Work to complete: Copy each line of the data below in which the word "takes" can be found.

Records for the task:
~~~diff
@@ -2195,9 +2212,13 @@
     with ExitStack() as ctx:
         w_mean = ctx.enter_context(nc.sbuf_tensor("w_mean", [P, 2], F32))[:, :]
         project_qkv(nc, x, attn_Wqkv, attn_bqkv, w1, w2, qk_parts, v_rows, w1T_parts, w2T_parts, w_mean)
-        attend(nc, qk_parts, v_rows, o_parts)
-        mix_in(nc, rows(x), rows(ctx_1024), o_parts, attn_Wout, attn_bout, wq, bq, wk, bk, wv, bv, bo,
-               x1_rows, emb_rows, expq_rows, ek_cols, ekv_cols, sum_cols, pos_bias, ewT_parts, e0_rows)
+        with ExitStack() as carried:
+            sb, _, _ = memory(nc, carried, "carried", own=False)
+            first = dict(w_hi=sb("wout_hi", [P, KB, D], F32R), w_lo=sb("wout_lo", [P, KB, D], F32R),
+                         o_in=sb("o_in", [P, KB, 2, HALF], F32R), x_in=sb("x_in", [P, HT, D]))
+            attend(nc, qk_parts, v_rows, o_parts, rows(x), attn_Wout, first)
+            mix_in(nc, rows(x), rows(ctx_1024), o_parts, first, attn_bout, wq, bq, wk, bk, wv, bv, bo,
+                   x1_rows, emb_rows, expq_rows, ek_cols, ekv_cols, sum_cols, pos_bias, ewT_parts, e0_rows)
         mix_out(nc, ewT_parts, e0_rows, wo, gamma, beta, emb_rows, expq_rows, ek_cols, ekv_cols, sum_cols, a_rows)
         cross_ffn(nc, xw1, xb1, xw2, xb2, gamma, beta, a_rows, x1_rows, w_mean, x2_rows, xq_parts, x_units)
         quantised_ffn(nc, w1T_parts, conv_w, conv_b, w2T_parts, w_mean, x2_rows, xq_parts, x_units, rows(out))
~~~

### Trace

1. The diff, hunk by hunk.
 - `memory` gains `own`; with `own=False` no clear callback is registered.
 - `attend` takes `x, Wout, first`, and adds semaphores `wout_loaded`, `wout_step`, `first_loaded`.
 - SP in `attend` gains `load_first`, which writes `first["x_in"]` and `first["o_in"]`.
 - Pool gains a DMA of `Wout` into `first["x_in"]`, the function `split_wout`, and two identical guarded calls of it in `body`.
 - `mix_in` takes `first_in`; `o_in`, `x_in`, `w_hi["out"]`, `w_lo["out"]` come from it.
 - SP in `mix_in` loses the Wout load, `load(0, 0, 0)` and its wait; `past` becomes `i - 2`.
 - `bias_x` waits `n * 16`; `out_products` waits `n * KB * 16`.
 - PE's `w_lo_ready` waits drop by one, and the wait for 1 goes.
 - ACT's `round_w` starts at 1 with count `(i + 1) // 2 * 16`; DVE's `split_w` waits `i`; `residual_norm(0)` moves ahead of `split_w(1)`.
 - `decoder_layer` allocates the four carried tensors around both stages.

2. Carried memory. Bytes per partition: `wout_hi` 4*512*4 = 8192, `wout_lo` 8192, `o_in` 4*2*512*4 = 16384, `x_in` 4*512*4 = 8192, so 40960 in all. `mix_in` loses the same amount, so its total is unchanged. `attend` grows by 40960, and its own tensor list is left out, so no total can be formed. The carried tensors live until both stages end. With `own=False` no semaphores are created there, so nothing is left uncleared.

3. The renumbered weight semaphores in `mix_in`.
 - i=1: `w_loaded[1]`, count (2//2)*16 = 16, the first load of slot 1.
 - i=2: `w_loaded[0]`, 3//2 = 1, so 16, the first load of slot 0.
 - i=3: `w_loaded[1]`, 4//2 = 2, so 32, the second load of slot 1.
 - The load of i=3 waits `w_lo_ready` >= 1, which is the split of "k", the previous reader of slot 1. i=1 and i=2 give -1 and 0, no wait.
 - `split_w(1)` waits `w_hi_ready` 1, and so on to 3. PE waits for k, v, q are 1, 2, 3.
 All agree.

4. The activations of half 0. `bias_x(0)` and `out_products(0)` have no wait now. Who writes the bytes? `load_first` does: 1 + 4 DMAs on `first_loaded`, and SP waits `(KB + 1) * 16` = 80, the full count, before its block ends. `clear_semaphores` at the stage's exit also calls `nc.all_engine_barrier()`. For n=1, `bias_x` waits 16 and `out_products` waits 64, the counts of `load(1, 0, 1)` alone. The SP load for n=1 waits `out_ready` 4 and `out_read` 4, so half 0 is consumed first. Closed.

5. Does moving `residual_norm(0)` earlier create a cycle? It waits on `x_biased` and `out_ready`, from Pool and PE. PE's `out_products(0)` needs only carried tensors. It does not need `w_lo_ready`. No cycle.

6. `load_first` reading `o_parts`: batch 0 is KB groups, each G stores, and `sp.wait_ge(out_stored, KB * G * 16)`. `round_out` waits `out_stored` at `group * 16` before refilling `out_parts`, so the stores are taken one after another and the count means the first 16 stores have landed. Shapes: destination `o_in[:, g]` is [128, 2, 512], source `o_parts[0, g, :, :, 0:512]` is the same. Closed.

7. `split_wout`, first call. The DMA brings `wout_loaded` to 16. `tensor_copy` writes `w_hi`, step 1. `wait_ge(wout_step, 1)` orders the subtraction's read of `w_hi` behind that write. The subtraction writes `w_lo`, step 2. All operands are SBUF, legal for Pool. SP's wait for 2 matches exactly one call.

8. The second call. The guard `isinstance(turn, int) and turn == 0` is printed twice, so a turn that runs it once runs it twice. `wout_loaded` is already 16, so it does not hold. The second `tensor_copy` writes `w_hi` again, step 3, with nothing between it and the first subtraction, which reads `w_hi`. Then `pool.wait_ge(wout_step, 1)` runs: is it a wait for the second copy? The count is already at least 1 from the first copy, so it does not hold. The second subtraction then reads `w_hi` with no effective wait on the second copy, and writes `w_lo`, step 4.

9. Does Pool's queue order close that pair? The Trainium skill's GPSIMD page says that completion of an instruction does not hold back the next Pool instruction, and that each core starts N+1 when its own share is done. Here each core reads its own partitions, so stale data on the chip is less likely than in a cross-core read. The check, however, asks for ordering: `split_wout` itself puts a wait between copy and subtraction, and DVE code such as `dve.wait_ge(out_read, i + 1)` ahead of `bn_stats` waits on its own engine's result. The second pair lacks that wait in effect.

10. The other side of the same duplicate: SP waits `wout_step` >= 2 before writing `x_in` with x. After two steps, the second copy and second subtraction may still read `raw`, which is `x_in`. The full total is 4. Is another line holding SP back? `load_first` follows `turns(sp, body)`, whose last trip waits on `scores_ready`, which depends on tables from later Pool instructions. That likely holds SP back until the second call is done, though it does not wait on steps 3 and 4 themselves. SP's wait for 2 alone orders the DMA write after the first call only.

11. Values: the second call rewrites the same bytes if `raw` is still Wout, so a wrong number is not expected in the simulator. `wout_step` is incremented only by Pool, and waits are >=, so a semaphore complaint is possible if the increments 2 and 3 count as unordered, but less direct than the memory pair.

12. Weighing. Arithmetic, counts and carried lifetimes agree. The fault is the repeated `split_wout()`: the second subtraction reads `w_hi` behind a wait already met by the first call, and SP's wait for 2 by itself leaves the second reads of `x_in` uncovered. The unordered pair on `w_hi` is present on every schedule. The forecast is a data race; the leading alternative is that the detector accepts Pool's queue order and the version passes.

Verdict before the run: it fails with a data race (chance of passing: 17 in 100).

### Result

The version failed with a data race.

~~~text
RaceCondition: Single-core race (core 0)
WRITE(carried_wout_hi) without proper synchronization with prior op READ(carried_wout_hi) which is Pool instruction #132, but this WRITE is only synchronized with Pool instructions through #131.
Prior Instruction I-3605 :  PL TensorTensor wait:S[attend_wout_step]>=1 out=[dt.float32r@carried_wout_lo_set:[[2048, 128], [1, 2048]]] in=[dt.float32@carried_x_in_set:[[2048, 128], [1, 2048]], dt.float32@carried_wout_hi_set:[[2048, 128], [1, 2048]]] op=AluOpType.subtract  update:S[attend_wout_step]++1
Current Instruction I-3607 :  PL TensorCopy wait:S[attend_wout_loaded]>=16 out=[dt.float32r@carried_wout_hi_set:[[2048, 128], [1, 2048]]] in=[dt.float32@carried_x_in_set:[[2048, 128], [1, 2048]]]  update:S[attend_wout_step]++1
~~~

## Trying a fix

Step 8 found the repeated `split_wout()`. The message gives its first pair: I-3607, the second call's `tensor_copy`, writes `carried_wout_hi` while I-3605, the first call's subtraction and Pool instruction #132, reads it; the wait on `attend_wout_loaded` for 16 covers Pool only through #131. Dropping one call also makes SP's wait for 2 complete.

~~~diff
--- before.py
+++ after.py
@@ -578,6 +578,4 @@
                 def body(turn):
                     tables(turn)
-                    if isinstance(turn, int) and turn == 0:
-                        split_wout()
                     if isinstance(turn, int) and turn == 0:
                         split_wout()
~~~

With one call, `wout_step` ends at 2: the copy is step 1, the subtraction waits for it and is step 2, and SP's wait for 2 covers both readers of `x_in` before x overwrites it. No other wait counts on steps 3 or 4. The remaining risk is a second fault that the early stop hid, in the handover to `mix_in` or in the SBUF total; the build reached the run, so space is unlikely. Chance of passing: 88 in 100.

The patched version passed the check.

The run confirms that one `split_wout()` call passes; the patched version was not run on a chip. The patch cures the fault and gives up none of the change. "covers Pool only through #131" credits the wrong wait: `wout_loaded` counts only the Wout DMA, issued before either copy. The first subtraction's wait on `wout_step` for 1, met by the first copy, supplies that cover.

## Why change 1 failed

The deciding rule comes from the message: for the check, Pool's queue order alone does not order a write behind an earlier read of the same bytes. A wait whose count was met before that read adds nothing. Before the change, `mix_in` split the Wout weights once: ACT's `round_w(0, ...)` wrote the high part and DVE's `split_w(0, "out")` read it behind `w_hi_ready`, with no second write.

Solution:
 - `attend` takes `x, Wout, first`, and adds semaphores `wout_loaded`, `wout_step`, `first_loaded`.
 - `mix_in` takes `first_in`; `o_in`, `x_in`, `w_hi["out"]`, `w_lo["out"]` come from it.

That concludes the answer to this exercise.